The spitter’s second mistake was to underestimate a Wall Street swell just because he wore a splendid suit of clothes. Clay stood up. The Dusters’ boss and his enforcer exchanged expectant glances. Pain was about to be suffered.

“What’s your name?” Clay asked.

“What’s it to you?”

“Tell him your name,” said the boss, signaling Clay that he had no desire to get in the middle.

“Albert,” said the thug, watching with amusement as Clay walked closer.

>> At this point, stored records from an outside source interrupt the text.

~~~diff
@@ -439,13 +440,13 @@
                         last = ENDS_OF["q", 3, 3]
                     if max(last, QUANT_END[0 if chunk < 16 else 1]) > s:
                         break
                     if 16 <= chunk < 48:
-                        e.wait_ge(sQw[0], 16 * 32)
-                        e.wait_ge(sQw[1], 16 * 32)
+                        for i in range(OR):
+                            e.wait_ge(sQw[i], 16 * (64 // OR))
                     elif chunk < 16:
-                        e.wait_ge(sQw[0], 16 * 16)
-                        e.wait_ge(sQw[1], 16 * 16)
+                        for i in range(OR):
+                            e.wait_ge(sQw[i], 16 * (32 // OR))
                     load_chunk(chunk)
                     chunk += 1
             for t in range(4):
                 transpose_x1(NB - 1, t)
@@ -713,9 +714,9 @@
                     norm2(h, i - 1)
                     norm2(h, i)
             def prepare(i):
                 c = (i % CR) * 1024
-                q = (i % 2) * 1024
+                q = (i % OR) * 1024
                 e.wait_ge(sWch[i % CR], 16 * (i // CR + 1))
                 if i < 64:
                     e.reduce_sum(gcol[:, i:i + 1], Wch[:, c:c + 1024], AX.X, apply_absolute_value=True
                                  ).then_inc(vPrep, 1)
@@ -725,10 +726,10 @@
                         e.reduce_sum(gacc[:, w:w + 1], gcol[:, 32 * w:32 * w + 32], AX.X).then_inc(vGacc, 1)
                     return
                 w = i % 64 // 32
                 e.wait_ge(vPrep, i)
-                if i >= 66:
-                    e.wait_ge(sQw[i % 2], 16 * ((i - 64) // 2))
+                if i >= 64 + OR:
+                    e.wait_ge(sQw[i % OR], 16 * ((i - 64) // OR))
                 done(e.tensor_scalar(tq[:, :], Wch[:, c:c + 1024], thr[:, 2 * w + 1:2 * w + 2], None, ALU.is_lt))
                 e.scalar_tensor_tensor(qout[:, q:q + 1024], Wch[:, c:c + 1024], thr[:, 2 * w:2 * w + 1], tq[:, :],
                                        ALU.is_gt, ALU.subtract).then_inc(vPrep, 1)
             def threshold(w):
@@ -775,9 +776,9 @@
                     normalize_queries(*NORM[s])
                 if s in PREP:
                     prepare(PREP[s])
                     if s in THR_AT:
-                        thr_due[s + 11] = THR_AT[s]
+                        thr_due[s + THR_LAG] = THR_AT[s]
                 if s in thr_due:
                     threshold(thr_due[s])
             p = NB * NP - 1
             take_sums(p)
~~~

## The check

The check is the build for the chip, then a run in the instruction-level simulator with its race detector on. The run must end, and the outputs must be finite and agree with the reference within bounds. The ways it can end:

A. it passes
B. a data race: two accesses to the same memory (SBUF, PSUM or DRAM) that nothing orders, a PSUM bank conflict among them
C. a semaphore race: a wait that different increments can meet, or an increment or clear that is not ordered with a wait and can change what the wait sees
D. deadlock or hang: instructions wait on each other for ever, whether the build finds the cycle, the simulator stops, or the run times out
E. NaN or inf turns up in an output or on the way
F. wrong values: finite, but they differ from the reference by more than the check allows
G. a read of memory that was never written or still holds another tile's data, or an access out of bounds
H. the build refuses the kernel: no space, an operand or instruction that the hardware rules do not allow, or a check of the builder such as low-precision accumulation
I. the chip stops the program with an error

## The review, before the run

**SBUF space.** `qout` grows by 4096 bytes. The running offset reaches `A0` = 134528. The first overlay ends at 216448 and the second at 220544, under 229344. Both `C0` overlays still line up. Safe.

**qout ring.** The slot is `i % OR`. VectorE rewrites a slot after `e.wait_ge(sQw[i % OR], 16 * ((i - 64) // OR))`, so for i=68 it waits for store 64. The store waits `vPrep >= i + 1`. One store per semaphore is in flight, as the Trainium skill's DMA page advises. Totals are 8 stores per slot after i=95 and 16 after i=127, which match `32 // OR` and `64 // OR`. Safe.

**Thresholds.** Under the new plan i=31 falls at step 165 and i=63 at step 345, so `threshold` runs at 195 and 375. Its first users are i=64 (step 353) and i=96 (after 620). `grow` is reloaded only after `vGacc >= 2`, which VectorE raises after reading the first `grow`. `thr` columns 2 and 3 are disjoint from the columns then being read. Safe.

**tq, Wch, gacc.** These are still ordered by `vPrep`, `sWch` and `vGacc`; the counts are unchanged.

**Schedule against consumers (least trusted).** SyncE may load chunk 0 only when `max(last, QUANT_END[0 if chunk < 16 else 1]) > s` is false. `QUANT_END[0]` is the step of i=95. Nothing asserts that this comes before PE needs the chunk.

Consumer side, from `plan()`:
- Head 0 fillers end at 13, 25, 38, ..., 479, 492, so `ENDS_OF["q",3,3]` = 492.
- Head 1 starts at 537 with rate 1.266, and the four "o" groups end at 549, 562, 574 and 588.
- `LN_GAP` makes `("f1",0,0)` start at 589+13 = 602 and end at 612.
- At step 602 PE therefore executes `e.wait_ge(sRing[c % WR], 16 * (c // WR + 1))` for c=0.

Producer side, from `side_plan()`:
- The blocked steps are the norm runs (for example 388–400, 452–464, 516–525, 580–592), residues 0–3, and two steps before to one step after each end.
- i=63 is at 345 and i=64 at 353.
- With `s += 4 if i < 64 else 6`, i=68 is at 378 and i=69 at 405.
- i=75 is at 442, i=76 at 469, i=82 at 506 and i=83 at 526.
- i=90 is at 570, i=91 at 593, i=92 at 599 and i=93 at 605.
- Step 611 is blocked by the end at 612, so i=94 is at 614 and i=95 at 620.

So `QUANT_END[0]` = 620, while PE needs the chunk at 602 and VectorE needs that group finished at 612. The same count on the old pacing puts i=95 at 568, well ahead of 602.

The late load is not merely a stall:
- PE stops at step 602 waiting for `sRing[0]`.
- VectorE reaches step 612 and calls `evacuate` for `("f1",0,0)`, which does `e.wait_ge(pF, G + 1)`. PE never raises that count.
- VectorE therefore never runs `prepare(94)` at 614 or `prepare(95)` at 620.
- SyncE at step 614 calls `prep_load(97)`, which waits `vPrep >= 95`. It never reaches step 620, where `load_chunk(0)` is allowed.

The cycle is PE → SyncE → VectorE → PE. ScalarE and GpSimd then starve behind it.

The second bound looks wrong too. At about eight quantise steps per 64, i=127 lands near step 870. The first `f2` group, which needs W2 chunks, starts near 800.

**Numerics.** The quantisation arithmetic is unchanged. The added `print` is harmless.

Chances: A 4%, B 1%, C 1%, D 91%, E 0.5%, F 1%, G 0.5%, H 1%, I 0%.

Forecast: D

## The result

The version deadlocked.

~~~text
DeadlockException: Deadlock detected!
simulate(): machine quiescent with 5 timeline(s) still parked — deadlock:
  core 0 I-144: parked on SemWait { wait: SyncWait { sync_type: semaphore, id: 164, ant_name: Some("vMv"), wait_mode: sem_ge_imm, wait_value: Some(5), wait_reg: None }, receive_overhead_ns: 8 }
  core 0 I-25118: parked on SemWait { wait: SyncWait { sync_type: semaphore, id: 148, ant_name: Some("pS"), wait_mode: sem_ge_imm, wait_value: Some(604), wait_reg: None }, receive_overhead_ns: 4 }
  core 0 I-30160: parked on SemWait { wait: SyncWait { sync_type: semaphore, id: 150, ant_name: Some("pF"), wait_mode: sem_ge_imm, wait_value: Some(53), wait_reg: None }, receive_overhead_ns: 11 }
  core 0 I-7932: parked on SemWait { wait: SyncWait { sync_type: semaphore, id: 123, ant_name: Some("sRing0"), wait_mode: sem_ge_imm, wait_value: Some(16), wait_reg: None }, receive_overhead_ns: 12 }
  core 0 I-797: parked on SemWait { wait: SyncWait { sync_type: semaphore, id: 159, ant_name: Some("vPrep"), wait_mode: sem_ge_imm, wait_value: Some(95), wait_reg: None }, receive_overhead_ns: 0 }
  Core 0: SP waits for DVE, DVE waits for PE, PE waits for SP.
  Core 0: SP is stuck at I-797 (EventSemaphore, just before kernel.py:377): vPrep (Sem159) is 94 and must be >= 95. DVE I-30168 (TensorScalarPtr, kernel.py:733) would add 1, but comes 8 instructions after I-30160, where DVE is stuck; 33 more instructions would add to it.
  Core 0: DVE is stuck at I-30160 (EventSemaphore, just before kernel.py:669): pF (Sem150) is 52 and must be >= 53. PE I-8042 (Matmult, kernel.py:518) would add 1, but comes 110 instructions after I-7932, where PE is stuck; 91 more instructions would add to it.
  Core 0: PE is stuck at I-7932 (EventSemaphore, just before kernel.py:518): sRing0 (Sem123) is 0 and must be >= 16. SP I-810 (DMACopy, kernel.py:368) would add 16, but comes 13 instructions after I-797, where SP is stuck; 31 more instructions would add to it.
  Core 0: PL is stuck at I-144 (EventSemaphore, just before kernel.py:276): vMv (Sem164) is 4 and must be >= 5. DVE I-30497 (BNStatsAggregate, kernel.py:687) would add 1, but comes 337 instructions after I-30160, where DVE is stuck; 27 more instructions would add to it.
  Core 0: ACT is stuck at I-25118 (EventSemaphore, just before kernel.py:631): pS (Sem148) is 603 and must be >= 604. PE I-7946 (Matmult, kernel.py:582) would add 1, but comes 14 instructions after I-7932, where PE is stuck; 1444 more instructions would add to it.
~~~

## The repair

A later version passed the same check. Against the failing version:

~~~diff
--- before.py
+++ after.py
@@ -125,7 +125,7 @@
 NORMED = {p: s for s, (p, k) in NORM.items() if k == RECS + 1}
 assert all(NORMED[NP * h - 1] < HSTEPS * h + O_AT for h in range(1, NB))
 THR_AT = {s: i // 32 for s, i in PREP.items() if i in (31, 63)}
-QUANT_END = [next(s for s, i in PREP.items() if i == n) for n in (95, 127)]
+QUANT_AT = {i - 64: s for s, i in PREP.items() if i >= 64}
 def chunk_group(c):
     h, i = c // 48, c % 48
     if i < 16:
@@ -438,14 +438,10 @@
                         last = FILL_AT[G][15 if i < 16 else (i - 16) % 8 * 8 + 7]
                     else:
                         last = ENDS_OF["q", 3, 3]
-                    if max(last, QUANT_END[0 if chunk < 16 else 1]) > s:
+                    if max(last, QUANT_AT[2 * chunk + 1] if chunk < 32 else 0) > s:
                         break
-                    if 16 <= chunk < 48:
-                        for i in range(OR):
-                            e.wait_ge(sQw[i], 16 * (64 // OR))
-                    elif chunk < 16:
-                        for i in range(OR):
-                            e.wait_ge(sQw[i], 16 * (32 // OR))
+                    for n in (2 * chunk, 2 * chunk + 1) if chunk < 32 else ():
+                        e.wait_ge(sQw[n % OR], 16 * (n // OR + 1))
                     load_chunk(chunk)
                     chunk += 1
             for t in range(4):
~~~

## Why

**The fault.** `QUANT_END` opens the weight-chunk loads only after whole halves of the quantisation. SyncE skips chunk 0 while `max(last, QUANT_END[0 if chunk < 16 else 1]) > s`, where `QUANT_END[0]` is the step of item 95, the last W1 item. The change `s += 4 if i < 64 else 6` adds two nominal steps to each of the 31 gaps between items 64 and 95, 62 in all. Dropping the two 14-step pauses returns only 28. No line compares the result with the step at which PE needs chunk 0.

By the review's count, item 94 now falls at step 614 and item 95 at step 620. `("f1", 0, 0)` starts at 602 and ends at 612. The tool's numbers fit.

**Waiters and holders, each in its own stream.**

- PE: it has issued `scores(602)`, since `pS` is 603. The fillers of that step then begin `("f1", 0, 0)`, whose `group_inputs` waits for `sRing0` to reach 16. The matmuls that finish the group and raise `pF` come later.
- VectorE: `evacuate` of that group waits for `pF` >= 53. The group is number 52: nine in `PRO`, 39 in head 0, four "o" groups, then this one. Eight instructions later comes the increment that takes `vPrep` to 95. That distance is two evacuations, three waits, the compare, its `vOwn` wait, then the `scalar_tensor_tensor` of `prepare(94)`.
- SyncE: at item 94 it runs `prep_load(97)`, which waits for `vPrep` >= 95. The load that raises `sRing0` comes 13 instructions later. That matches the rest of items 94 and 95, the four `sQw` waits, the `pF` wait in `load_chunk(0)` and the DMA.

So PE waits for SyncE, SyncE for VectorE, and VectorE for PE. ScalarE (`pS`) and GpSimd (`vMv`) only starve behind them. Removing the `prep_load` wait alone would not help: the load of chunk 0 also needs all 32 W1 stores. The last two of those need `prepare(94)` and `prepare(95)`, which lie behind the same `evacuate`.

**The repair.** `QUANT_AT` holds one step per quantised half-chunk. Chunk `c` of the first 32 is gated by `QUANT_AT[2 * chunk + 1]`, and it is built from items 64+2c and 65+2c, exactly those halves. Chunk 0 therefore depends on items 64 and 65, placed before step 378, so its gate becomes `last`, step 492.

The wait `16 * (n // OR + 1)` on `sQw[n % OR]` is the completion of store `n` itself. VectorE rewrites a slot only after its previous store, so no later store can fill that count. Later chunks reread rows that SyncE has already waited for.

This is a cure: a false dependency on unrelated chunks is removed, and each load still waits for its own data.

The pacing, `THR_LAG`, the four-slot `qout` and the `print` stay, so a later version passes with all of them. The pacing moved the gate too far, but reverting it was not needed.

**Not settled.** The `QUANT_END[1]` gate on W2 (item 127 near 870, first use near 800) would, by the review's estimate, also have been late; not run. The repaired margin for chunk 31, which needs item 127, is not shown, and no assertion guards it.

“Not to worry about missing the spittoon, Albert. Just lick it up.”

“What?”

“Lick it up.”

“Go—”

Clay hit him high, low, and in between, then put him in a hammerlock, slammed him facedown on the floor, and jerked his pinioned arm higher and higher until the gangster screamed. Eventually, his screams turned to pleas. Clay jerked harder. Pleas dissolved into sobs.

Clay let go.

“Don’t bother licking it up, Albert. We know you would, and that’s all that matters.”

Eleven Hudson Dusters laughed.

“All right, boyos, you’re here because I have a strong feeling that I am going to have an angry caller bursting into my office. When he arrives, I want you to beat him slowly to a pulp. Make what happened to Albert here seem like a friendly wrestling match.”

“When’s he coming?”

“Soon. Meantime, there’s a spread laid out in the back room and cots where you can nap. Don’t get drunk, don’t molest my staff, and don’t spit on the carpet. Is that clear?”

“Yes, sir.”

After they had trooped out, Clay unlocked his private office and focused his telescope on Judge Congdon’s window. The Judge was hard at work, bullying someone on the telephone. Clay put on his hat, bid his staff farewell, went down to the street, entered the Congdon Building, and rode the elevator to the top floor.

Congdon kept him waiting half an hour. When he did allow him into his office, he said, “I’m busy. Make this quick.”

“This may be my last report in person for a while,” said Clay.

Somehow, Isaac Bell had survived. Clay blamed himself. He had made a rare mistake sending assassins instead of doing the job himself and he had no option but to pay the price.

“What’s wrong?” Congdon demanded.

“Suffice it to say that events are on schedule.”